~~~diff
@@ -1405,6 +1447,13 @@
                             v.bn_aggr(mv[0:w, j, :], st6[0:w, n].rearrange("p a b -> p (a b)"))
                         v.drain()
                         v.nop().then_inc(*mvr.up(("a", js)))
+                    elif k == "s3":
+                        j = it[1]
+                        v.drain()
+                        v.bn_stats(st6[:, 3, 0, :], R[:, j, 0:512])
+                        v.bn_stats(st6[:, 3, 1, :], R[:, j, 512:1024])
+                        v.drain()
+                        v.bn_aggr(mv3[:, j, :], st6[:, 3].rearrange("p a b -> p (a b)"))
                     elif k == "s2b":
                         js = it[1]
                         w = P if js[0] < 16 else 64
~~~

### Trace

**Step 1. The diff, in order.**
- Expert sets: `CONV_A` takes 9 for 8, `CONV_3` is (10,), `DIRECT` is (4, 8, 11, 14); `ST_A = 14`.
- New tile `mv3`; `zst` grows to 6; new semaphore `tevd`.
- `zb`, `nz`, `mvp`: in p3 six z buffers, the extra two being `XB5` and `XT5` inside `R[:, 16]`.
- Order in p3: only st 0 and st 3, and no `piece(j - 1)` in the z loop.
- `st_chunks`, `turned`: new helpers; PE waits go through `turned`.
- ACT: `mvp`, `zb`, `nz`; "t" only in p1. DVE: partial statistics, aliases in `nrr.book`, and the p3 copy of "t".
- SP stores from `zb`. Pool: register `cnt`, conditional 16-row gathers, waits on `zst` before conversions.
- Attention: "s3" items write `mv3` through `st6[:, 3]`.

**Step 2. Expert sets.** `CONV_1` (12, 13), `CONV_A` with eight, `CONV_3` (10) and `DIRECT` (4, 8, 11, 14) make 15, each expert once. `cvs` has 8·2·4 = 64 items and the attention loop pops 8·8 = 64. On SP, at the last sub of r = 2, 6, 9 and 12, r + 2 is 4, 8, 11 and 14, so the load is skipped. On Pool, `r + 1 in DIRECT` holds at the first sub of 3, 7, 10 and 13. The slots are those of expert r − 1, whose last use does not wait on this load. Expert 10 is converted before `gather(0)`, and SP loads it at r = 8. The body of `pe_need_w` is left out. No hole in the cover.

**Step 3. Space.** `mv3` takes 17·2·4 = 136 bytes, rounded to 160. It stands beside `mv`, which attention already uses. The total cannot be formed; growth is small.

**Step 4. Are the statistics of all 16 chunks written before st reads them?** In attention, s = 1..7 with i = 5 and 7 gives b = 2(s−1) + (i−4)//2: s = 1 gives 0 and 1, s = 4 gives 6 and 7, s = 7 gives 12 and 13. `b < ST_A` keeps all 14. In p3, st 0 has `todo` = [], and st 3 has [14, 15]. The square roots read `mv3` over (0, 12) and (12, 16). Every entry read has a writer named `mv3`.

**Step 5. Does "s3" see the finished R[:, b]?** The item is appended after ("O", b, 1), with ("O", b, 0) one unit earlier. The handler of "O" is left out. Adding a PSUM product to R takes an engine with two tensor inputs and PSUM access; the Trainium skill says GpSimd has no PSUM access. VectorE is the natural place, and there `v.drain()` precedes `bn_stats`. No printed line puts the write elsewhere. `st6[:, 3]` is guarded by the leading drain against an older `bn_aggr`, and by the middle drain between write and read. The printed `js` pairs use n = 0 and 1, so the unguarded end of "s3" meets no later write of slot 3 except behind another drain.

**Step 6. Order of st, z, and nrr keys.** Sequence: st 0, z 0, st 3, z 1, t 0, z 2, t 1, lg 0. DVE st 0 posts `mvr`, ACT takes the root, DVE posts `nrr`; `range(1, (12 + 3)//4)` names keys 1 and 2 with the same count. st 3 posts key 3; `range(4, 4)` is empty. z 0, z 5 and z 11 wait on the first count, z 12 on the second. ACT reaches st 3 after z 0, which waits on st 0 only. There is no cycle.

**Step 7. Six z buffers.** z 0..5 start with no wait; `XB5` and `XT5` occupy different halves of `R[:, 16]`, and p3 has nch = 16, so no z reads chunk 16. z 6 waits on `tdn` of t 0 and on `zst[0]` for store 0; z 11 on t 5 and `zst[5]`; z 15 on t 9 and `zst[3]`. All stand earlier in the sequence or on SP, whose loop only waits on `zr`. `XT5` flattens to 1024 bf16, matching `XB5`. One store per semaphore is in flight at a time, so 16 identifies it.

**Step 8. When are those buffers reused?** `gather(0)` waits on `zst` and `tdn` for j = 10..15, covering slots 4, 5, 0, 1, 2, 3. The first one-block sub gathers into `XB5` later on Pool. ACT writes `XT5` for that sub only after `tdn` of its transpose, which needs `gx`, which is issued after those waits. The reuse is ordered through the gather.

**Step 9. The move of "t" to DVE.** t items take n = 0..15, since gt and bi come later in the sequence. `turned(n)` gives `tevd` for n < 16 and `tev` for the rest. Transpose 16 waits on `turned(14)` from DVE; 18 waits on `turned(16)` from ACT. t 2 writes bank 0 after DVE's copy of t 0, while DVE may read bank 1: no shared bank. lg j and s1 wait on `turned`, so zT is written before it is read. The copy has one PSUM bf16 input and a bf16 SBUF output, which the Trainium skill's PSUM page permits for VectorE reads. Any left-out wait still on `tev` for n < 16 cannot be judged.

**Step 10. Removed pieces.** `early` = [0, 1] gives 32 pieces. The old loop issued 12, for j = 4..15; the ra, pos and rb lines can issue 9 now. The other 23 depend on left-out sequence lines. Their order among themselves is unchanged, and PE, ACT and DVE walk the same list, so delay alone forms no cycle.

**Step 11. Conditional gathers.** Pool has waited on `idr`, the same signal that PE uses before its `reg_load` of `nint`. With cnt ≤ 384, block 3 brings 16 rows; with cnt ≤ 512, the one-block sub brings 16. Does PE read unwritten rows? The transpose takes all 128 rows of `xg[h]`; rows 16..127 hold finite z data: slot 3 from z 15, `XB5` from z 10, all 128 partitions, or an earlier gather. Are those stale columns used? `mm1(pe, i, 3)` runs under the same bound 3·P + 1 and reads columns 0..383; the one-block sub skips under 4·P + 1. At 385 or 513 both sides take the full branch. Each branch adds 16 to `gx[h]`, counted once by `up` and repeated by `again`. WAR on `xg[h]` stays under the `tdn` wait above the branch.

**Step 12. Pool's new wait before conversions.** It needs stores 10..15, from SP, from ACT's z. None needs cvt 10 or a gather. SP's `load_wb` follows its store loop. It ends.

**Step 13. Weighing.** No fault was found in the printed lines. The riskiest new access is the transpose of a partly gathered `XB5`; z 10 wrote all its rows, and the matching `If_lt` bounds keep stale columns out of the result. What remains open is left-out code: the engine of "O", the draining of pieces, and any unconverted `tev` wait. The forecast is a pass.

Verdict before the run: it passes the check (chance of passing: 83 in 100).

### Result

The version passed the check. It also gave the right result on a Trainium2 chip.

-*-

ABOUT THIS TASK: Only the lines that contain the string "access" should be copied from the entries above.

EXERCISE ANSWER:
**Step 5. Does "s3" see the finished R[:, b]?** The item is appended after ("O", b, 1), with ("O", b, 0) one unit earlier. The handler of "O" is left out. Adding a PSUM product to R takes an engine with two tensor inputs and PSUM access; the Trainium skill says GpSimd has no PSUM access. VectorE is the natural place, and there `v.drain()` precedes `bn_stats`. No printed line puts the write elsewhere. `st6[:, 3]` is guarded by the leading drain against an older `bn_aggr`, and by the middle drain between write and read. The printed `js` pairs use n = 0 and 1, so the unguarded end of "s3" meets no later write of slot 3 except behind another drain.
**Step 13. Weighing.** No fault was found in the printed lines. The riskiest new access is the transpose of a partly gathered `XB5`; z 10 wrote all its rows, and the matching `If_lt` bounds keep stale columns out of the result. What remains open is left-out code: the engine of "O", the draining of pieces, and any unconverted `tev` wait. The forecast is a pass.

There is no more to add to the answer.